Currently we are calling Fortran dlls from Java using FFI (in our case accordingly to the Panama Project).
Our Fortran test routine is very simple. With both IFORT and IFX this is working perfectly fine. The dll is compiling and Java can call the function.
subroutine get_greeting(out_string) bind(C, name = "get_greeting")
!DEC$ ATTRIBUTES DLLEXPORT:: get_greeting
implicit none
character(kind = c_char, len = 1), dimension(*) :: out_string
character(kind = c_char, len = 30) :: buffer_for_out
integer :: i
buffer_for_out = "Hello from Fortran"
do i = 1, len_trim(buffer_for_out)
out_string(i) = buffer_for_out(i:i)
end do
end subroutine get_greeting
Now I add one new line to my code with an allocatable like below to my Fortran program, the dll can be built with IFORT and IFX. So that is fine, too.
subroutine get_greeting(out_string) bind(C, name = "get_greeting")

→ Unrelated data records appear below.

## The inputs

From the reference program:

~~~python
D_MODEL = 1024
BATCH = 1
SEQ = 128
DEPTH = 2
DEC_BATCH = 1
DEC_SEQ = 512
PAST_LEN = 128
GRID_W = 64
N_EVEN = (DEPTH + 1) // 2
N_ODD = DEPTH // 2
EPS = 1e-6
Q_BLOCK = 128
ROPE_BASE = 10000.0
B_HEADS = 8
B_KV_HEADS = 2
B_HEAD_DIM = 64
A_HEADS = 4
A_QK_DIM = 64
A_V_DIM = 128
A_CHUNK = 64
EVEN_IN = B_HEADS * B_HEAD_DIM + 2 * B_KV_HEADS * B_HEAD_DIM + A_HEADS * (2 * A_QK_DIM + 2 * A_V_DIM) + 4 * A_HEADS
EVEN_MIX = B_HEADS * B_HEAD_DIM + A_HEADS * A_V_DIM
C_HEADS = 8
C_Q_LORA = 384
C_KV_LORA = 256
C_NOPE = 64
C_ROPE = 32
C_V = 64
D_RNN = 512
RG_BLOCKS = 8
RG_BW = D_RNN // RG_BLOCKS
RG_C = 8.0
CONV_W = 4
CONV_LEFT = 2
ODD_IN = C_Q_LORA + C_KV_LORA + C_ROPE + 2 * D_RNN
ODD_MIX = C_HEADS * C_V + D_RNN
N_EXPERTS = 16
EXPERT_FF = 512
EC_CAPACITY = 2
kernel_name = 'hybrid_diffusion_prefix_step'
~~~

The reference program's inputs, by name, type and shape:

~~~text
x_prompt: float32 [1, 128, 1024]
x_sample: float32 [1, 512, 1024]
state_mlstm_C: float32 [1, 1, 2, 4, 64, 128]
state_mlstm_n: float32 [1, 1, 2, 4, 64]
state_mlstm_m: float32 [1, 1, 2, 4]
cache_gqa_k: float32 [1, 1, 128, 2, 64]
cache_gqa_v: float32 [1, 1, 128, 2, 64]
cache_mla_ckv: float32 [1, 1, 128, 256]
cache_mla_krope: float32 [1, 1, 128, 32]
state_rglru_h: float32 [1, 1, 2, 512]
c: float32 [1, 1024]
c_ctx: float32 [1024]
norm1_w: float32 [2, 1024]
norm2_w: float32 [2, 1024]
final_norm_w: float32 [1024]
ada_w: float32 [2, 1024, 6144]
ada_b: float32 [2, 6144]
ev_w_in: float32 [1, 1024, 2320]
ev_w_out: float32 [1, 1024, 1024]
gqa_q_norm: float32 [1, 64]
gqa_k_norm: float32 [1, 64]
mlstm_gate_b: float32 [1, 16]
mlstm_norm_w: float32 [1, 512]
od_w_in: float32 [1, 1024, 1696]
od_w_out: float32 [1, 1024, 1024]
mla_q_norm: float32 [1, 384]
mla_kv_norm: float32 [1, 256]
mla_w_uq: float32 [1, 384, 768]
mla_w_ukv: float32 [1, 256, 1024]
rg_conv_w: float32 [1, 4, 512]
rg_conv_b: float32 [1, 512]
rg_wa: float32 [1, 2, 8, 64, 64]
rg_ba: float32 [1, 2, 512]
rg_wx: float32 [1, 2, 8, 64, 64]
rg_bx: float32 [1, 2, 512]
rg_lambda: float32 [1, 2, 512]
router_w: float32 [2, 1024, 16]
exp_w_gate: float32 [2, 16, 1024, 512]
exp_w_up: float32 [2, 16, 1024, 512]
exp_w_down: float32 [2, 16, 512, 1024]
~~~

!DEC$ ATTRIBUTES DLLEXPORT:: get_greeting
implicit none
character(kind = c_char, len = 1), dimension(*) :: out_string
character(kind = c_char, len = :), allocatable :: buffer2
character(kind = c_char, len = 30) :: buffer_for_out
integer :: i
buffer_for_out = "Hello from Fortran"
do i = 1, len_trim(buffer_for_out)
out_string(i) = buffer_for_out(i:i)
end do
end subroutine get_greeting
BUT now: when built with IFORT Java can call the dll as before and when built with IFX we are running into the issue
java.lang.IllegalArgumentException: Cannot open library: ....
So that was very weird for us. We have no idea why this one line now causes such an issue by only changing between the two compilers?
Any help would be much appreciated.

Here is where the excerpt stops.